§ Directions: Run through the records and, wherever a line holds the word "bytes", return that line.

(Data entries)
= = = = = = =

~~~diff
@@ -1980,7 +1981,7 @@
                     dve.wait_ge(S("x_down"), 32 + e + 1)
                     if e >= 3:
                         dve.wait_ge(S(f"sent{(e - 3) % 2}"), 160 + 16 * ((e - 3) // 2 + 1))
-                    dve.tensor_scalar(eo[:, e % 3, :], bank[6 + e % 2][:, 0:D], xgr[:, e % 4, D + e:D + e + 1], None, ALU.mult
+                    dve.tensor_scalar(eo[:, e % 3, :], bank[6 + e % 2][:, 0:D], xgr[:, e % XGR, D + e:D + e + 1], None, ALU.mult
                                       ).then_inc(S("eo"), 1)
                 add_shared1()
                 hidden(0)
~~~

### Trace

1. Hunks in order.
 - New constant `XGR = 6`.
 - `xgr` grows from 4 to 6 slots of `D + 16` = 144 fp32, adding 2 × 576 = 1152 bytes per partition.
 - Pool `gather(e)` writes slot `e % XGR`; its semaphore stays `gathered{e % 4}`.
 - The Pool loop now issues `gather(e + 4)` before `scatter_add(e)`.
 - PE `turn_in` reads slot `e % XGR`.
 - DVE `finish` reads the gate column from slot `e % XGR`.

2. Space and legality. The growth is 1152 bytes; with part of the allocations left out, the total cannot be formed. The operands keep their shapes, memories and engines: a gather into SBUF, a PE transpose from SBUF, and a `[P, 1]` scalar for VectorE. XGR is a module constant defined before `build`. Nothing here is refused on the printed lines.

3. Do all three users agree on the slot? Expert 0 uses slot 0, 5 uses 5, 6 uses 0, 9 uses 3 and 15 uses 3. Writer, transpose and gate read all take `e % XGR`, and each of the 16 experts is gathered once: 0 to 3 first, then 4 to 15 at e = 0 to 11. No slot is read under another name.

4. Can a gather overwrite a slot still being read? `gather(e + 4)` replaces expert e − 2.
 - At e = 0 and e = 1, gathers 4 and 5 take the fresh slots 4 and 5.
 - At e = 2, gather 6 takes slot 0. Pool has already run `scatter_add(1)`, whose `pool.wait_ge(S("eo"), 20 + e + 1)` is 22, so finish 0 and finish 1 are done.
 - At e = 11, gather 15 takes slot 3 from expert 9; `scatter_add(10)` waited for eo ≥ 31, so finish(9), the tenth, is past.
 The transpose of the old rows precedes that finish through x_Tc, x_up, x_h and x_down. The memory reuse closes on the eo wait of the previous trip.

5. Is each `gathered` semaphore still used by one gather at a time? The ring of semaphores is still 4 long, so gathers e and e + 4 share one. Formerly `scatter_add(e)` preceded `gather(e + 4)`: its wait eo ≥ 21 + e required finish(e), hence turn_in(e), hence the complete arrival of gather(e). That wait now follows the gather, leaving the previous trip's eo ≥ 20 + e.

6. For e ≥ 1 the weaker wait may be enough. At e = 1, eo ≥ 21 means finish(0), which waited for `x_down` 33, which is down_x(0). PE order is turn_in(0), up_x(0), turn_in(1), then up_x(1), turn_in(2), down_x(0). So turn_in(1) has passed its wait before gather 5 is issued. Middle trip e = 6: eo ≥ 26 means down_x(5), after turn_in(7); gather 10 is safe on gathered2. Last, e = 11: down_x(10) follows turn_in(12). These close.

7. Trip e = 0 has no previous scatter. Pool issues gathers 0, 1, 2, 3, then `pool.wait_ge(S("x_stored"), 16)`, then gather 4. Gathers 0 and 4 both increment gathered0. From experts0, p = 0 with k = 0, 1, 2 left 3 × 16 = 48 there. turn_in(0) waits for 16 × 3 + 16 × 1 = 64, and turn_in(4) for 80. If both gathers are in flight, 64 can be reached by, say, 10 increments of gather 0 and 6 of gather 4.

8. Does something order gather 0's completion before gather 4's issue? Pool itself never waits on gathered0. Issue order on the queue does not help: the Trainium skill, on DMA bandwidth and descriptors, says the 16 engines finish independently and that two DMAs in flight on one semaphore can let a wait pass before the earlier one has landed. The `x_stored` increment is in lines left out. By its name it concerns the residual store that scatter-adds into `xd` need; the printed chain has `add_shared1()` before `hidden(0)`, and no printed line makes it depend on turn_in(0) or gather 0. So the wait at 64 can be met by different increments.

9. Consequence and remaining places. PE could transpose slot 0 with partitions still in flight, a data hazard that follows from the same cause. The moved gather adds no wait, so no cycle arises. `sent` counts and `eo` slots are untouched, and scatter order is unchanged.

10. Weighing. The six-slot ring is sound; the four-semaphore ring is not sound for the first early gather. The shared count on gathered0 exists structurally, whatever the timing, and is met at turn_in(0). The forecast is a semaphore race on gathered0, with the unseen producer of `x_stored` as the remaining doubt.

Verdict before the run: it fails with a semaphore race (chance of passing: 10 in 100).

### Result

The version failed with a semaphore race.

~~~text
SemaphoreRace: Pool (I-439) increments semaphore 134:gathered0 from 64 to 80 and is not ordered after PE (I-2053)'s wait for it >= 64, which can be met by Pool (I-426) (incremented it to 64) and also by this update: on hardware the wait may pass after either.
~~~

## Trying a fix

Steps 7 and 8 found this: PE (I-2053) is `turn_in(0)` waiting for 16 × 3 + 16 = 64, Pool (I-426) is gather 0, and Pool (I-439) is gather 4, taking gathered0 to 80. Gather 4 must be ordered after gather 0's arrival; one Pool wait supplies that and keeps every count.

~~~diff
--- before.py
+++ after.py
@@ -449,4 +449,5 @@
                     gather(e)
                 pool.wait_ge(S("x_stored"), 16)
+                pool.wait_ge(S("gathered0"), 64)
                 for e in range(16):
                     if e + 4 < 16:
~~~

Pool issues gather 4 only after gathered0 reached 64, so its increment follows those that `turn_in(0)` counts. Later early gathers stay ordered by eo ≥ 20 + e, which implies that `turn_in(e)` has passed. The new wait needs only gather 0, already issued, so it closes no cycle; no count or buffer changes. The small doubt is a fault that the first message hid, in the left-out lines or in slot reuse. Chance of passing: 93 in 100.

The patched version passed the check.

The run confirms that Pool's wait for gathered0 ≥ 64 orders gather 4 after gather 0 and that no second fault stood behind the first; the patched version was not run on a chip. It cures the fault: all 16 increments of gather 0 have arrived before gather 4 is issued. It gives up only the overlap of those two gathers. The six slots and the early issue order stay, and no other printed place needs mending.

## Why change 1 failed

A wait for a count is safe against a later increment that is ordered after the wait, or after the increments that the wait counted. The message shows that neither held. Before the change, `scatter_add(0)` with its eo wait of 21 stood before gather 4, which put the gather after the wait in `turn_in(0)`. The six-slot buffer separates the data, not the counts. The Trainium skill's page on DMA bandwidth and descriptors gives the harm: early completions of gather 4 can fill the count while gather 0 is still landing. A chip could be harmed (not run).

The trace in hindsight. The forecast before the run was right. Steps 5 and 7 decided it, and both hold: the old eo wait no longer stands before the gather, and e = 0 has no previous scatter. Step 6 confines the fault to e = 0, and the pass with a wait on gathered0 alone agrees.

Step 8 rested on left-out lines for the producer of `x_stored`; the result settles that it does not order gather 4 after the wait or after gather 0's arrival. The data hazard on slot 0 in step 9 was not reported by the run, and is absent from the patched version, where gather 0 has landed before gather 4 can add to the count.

= = = = = = =

§ Written response:
 - `xgr` grows from 4 to 6 slots of `D + 16` = 144 fp32, adding 2 × 576 = 1152 bytes per partition.
2. Space and legality. The growth is 1152 bytes; with part of the allocations left out, the total cannot be formed. The operands keep their shapes, memories and engines: a gather into SBUF, a PE transpose from SBUF, and a `[P, 1]` scalar for VectorE. XGR is a module constant defined before `build`. Nothing here is refused on the printed lines.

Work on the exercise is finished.